The rush of local tourists for the attractive locations reached a record high last year (2016). On the days prior to the New Year 2017 celebrations, the crowds of tourists assumed the proportions of seamless fanfare and pageantry at many spots. On the Cox's Bazar sea beach, tourists swelled into a veritable deluge. According to sources in the tour operators and those in the local administration, in the last couple of days of the New Year's Eve, the number of tourists in Cox's Bazar shot to around 1.0 million. The figure covered both the revelling and reflective tourists watching sunset and sunrise on the popular beach. As observed by a number of tourists from Dhaka and other far-away areas, the overall security measures and the necessary facilities have improved remarkably in the large beach area. The long-elusive cleanliness has returned noticeably, bringing about a healthy and environment-friendly ambience at the main beach spots. In the last few years, lax security emerged as a great problem for the peace-loving tourists. Law and order had witnessed an alarming slide, which led to many middle-class women shunning the beach altogether.

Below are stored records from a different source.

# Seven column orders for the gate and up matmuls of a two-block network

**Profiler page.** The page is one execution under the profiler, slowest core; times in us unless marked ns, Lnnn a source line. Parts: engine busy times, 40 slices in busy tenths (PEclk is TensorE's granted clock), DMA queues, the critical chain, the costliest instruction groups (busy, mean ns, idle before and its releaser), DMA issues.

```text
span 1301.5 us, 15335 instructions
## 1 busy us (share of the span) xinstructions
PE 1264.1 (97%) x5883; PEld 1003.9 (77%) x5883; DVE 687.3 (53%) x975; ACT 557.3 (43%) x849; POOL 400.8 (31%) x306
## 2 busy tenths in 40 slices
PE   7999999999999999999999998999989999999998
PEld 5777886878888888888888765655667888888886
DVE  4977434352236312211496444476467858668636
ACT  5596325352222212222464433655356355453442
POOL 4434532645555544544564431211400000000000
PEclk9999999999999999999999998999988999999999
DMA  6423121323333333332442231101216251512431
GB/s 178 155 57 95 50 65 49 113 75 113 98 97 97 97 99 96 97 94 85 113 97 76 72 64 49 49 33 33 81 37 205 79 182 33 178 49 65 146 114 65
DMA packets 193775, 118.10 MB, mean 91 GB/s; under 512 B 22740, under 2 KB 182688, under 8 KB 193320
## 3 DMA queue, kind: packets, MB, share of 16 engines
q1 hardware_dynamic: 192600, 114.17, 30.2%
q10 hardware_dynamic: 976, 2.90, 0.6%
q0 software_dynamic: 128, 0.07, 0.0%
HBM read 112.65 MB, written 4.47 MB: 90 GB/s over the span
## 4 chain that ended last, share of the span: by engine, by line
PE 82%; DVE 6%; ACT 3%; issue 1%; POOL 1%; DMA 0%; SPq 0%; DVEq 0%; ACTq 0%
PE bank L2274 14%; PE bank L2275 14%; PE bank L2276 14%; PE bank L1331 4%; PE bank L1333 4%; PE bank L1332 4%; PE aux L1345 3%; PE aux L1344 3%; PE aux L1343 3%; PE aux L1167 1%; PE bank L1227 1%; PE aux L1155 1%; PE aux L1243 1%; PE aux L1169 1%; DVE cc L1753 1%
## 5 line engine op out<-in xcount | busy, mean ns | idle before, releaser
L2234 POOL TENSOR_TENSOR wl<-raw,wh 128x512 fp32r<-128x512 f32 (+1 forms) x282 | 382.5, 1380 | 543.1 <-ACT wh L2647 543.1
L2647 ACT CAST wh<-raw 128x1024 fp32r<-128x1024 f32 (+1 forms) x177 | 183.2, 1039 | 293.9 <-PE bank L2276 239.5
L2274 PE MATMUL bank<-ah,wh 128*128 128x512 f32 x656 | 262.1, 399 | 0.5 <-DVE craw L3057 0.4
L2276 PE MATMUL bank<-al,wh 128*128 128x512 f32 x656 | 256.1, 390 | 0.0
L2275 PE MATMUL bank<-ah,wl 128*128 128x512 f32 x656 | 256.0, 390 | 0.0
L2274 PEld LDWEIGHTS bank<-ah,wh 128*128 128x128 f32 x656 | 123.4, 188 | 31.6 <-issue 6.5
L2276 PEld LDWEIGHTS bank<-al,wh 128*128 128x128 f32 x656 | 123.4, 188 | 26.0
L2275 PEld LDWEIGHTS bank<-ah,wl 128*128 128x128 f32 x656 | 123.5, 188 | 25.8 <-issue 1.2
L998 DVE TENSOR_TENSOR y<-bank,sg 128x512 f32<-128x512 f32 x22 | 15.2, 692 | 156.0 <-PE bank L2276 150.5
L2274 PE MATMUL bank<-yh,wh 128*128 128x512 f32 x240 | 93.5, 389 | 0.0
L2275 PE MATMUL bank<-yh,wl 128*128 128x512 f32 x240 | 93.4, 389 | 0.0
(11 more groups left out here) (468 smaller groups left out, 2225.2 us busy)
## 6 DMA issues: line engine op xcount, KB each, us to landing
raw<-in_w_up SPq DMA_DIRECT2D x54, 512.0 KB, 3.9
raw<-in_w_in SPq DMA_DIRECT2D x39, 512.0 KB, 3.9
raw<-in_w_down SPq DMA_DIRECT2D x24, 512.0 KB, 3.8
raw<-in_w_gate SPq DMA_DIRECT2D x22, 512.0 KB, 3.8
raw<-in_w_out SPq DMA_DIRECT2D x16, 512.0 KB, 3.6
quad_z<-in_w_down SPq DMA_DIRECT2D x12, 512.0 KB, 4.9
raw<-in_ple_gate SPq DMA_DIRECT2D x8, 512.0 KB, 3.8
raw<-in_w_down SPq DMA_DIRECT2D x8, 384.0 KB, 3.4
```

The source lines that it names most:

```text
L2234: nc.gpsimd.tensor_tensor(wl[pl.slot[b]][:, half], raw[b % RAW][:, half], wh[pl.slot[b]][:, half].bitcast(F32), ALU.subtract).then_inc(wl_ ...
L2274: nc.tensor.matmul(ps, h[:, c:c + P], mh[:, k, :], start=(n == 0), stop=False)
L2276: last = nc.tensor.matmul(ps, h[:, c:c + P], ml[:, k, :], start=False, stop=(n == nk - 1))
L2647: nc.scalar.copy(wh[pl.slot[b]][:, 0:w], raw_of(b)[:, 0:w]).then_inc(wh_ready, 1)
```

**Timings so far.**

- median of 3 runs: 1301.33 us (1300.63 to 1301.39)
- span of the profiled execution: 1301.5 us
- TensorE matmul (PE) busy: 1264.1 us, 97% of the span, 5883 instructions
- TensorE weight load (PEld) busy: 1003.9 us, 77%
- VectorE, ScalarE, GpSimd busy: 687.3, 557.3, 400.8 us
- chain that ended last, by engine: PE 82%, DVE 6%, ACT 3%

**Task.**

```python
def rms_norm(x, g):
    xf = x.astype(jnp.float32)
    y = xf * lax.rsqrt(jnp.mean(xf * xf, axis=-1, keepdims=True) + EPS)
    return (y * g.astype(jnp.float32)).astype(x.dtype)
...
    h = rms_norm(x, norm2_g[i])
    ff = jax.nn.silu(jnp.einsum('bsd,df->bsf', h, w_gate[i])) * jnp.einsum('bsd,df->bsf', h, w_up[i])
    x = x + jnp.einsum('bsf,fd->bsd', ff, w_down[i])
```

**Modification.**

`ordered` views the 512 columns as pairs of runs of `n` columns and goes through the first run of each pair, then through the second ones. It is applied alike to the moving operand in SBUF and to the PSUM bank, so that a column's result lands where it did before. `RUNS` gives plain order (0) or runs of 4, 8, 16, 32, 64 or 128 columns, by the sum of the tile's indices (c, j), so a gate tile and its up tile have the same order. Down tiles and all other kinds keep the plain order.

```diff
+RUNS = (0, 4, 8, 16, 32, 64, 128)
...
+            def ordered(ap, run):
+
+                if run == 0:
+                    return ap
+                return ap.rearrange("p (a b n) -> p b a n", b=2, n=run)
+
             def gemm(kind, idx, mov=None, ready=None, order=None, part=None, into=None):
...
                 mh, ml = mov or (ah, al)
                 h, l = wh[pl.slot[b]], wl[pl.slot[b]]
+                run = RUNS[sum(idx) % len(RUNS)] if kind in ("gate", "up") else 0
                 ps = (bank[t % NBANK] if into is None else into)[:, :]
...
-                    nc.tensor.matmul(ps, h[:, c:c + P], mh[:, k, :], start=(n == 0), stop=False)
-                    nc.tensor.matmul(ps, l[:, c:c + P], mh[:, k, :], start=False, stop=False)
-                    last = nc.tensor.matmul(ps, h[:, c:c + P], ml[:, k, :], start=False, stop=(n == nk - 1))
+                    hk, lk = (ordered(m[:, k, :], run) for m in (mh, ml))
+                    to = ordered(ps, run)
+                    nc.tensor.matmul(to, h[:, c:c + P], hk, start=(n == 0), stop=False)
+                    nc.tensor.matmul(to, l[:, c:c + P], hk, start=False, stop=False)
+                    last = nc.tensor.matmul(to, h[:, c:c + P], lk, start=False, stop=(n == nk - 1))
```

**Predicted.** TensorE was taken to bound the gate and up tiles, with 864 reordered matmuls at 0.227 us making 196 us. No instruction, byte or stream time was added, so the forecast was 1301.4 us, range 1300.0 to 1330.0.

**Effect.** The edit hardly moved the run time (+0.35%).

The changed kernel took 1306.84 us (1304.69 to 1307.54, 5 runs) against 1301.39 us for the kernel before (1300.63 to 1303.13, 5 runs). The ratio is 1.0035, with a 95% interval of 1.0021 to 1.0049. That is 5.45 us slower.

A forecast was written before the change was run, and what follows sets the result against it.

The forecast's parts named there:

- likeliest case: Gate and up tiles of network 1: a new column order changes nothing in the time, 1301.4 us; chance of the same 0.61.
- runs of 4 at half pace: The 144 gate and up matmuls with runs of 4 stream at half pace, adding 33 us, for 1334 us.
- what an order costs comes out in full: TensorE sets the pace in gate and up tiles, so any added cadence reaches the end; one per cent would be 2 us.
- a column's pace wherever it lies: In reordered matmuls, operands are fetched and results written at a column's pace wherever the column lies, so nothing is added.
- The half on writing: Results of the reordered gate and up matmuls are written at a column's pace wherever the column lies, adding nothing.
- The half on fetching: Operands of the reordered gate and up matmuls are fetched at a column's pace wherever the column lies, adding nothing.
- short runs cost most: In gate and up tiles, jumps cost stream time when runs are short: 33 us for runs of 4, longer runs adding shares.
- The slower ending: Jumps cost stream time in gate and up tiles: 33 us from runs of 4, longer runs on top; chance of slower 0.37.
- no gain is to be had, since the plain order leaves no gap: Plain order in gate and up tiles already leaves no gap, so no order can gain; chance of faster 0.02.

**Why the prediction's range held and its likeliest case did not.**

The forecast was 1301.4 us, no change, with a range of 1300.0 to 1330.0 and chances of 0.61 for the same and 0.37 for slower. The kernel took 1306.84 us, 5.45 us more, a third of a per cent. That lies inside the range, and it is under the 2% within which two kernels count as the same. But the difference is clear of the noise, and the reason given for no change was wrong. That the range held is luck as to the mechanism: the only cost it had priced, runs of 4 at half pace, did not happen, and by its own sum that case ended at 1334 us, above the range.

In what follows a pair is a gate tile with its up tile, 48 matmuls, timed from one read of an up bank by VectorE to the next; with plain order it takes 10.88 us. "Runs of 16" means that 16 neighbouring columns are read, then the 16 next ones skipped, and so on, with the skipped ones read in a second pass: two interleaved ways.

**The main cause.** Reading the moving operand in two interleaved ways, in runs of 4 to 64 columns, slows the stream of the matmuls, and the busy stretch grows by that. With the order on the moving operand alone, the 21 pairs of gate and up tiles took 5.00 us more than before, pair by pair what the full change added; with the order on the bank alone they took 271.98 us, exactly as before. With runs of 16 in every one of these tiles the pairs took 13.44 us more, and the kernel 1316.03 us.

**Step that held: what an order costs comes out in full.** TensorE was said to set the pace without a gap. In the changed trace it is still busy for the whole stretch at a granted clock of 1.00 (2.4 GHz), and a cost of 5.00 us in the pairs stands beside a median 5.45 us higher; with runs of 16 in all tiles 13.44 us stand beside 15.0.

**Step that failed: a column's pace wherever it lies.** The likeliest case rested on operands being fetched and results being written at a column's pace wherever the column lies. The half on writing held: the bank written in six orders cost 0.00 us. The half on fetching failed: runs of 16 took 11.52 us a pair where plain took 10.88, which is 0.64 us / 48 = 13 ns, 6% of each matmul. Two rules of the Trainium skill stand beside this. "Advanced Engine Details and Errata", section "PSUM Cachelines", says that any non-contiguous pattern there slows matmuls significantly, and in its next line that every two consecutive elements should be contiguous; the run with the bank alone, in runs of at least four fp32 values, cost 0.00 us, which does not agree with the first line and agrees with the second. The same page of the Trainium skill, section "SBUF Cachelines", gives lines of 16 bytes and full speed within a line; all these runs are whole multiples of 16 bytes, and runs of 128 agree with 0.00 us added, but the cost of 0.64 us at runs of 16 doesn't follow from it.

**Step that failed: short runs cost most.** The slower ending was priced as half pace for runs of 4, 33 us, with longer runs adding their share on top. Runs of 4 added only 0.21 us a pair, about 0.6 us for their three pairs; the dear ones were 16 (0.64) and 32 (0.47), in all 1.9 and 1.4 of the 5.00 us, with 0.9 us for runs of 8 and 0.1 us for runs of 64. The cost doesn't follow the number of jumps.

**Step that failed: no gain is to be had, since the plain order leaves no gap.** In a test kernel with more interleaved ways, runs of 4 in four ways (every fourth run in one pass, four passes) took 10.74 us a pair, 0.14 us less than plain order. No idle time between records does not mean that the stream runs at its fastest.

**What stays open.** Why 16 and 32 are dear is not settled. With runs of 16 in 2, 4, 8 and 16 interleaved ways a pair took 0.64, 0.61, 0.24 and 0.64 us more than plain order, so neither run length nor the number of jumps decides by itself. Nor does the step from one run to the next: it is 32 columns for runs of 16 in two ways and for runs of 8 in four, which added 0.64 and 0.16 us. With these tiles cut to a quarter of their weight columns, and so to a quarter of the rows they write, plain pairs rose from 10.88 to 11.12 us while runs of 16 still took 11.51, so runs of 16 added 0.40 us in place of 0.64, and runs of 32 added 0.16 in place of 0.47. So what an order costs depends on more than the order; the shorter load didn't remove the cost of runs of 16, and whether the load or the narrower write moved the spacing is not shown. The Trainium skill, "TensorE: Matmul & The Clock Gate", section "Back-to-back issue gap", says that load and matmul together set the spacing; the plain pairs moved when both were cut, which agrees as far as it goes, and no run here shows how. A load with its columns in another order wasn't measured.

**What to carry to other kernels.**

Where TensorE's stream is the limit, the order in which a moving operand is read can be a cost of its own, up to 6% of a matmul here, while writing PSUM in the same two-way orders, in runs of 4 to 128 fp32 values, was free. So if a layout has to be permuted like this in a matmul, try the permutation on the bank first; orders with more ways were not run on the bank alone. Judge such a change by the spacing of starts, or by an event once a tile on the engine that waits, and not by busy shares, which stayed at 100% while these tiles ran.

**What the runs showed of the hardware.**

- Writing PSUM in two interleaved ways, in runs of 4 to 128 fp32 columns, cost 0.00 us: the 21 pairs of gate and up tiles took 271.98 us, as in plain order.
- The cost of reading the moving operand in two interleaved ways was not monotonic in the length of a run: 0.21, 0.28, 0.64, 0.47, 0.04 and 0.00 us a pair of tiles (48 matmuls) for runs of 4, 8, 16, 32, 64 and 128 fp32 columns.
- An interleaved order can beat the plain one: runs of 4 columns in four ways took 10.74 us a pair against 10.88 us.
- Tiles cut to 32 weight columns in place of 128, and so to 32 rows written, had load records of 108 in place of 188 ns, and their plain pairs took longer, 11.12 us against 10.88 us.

Mugging incidents once posed a potential threat to the site's prospects for rise in the number of visitors.
On the New Year's Eve in the just-concluded year, the Cox's Bazar beach area was found wearing a completely renovated look. Apart from taking heart from the clean look, tourists have felt reassured and confident over the local authorities' initiatives to put into effect lots of safety measures. It was a relief for many willing to swim or surf deep into the waters to find shark-safety zone indicators in place on the shore. Rescue teams have been deployed to the area. They once existed mostly in paper, their visibility remaining elusive. Last year, these vital personnel, equipped with rescue gear like diving suit, and expertise, were seen keeping watch on the bathers along the shoreline. The display on signal boards informing tourists about high and low tides and weather has lately been found updated on time.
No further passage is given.